[Start of section]

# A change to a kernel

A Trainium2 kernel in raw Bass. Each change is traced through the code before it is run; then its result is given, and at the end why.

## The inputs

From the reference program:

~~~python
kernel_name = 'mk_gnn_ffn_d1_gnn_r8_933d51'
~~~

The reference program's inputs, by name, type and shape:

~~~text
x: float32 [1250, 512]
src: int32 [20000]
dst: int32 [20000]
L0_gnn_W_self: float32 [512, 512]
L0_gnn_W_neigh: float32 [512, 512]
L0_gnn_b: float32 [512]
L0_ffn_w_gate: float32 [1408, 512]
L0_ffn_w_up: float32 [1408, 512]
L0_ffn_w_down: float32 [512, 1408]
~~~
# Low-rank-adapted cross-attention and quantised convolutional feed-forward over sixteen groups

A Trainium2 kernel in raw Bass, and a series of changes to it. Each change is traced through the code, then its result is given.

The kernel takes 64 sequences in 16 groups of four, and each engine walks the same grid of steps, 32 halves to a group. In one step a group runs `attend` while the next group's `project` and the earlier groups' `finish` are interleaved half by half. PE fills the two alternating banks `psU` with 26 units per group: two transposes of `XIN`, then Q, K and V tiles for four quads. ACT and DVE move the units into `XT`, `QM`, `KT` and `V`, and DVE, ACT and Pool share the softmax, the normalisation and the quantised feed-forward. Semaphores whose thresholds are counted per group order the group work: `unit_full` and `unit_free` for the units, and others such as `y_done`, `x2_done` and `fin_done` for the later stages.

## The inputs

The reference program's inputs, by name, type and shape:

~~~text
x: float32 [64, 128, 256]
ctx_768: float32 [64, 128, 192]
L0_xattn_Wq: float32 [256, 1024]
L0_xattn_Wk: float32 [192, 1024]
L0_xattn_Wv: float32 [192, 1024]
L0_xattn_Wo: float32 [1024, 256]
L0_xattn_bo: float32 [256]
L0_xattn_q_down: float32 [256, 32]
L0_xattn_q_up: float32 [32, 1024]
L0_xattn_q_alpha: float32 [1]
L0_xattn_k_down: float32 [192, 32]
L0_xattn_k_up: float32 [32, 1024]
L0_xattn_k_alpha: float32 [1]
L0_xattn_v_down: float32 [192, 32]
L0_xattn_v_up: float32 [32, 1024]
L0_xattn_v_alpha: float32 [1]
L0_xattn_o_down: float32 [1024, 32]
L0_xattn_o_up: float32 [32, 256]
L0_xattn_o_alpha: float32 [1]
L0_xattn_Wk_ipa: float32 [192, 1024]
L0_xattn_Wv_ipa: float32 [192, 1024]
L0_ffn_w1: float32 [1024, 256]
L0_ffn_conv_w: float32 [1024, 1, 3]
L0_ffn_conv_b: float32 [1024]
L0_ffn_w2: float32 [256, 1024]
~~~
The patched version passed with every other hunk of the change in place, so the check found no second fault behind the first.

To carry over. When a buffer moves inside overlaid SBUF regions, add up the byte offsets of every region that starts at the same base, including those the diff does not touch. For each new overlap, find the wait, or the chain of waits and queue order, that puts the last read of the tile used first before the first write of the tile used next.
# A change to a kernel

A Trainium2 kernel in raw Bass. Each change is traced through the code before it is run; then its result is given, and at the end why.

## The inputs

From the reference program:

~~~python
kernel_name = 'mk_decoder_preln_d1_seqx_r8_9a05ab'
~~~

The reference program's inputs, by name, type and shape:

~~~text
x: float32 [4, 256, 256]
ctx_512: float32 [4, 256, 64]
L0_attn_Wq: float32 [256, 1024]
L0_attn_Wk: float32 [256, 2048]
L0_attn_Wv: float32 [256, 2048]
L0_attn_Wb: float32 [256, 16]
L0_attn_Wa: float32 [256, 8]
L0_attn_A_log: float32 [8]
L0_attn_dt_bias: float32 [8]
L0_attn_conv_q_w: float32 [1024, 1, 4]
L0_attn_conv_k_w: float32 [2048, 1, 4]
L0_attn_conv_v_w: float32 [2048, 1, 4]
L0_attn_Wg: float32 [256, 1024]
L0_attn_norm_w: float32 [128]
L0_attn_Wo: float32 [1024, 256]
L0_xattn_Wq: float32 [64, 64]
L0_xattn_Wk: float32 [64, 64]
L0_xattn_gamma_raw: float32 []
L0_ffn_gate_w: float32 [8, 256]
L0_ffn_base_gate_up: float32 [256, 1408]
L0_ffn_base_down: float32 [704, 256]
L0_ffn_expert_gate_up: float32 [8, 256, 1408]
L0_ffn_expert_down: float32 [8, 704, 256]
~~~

[End of section]

Exercise description:
Set down the whole listing once more, exactly as it appears.

Answer box:
# A change to a kernel

A Trainium2 kernel in raw Bass. Each change is traced through the code before it is run; then its result is given, and at the end why.

## The inputs

From the reference program:

~~~python
kernel_name = 'mk_gnn_ffn_d1_gnn_r8_933d51'
~~~

The reference program's inputs, by name, type and shape:

~~~text
x: float32 [1250, 512]
src: int32 [20000]
dst: int32 [20000]
L0_gnn_W_self: float32 [512, 512]
L0_gnn_W_neigh: float32 [512, 512]
L0_gnn_b: float32 [512]
L0_ffn_w_gate: float32 [1408, 512]
L0_ffn_w_up: float32 [1408, 512]
L0_ffn_w_down: float32 [512, 1408]
~~~
# Low-rank-adapted cross-attention and quantised convolutional feed-forward over sixteen groups

A Trainium2 kernel in raw Bass, and a series of changes to it. Each change is traced through the code, then its result is given.

The kernel takes 64 sequences in 16 groups of four, and each engine walks the same grid of steps, 32 halves to a group. In one step a group runs `attend` while the next group's `project` and the earlier groups' `finish` are interleaved half by half. PE fills the two alternating banks `psU` with 26 units per group: two transposes of `XIN`, then Q, K and V tiles for four quads. ACT and DVE move the units into `XT`, `QM`, `KT` and `V`, and DVE, ACT and Pool share the softmax, the normalisation and the quantised feed-forward. Semaphores whose thresholds are counted per group order the group work: `unit_full` and `unit_free` for the units, and others such as `y_done`, `x2_done` and `fin_done` for the later stages.

## The inputs

The reference program's inputs, by name, type and shape:

~~~text
x: float32 [64, 128, 256]
ctx_768: float32 [64, 128, 192]
L0_xattn_Wq: float32 [256, 1024]
L0_xattn_Wk: float32 [192, 1024]
L0_xattn_Wv: float32 [192, 1024]
L0_xattn_Wo: float32 [1024, 256]
L0_xattn_bo: float32 [256]
L0_xattn_q_down: float32 [256, 32]
L0_xattn_q_up: float32 [32, 1024]
L0_xattn_q_alpha: float32 [1]
L0_xattn_k_down: float32 [192, 32]
L0_xattn_k_up: float32 [32, 1024]
L0_xattn_k_alpha: float32 [1]
L0_xattn_v_down: float32 [192, 32]
L0_xattn_v_up: float32 [32, 1024]
L0_xattn_v_alpha: float32 [1]
L0_xattn_o_down: float32 [1024, 32]
L0_xattn_o_up: float32 [32, 256]
L0_xattn_o_alpha: float32 [1]
L0_xattn_Wk_ipa: float32 [192, 1024]
L0_xattn_Wv_ipa: float32 [192, 1024]
L0_ffn_w1: float32 [1024, 256]
L0_ffn_conv_w: float32 [1024, 1, 3]
L0_ffn_conv_b: float32 [1024]
L0_ffn_w2: float32 [256, 1024]
~~~
The patched version passed with every other hunk of the change in place, so the check found no second fault behind the first.

To carry over. When a buffer moves inside overlaid SBUF regions, add up the byte offsets of every region that starts at the same base, including those the diff does not touch. For each new overlap, find the wait, or the chain of waits and queue order, that puts the last read of the tile used first before the first write of the tile used next.
# A change to a kernel

A Trainium2 kernel in raw Bass. Each change is traced through the code before it is run; then its result is given, and at the end why.

## The inputs

From the reference program:

~~~python
kernel_name = 'mk_decoder_preln_d1_seqx_r8_9a05ab'
~~~

The reference program's inputs, by name, type and shape:

~~~text
x: float32 [4, 256, 256]
ctx_512: float32 [4, 256, 64]
L0_attn_Wq: float32 [256, 1024]
L0_attn_Wk: float32 [256, 2048]
L0_attn_Wv: float32 [256, 2048]
L0_attn_Wb: float32 [256, 16]
L0_attn_Wa: float32 [256, 8]
L0_attn_A_log: float32 [8]
L0_attn_dt_bias: float32 [8]
L0_attn_conv_q_w: float32 [1024, 1, 4]
L0_attn_conv_k_w: float32 [2048, 1, 4]
L0_attn_conv_v_w: float32 [2048, 1, 4]
L0_attn_Wg: float32 [256, 1024]
L0_attn_norm_w: float32 [128]
L0_attn_Wo: float32 [1024, 256]
L0_xattn_Wq: float32 [64, 64]
L0_xattn_Wk: float32 [64, 64]
L0_xattn_gamma_raw: float32 []
L0_ffn_gate_w: float32 [8, 256]
L0_ffn_base_gate_up: float32 [256, 1408]
L0_ffn_base_down: float32 [704, 256]
L0_ffn_expert_gate_up: float32 [8, 256, 1408]
L0_ffn_expert_down: float32 [8, 704, 256]
~~~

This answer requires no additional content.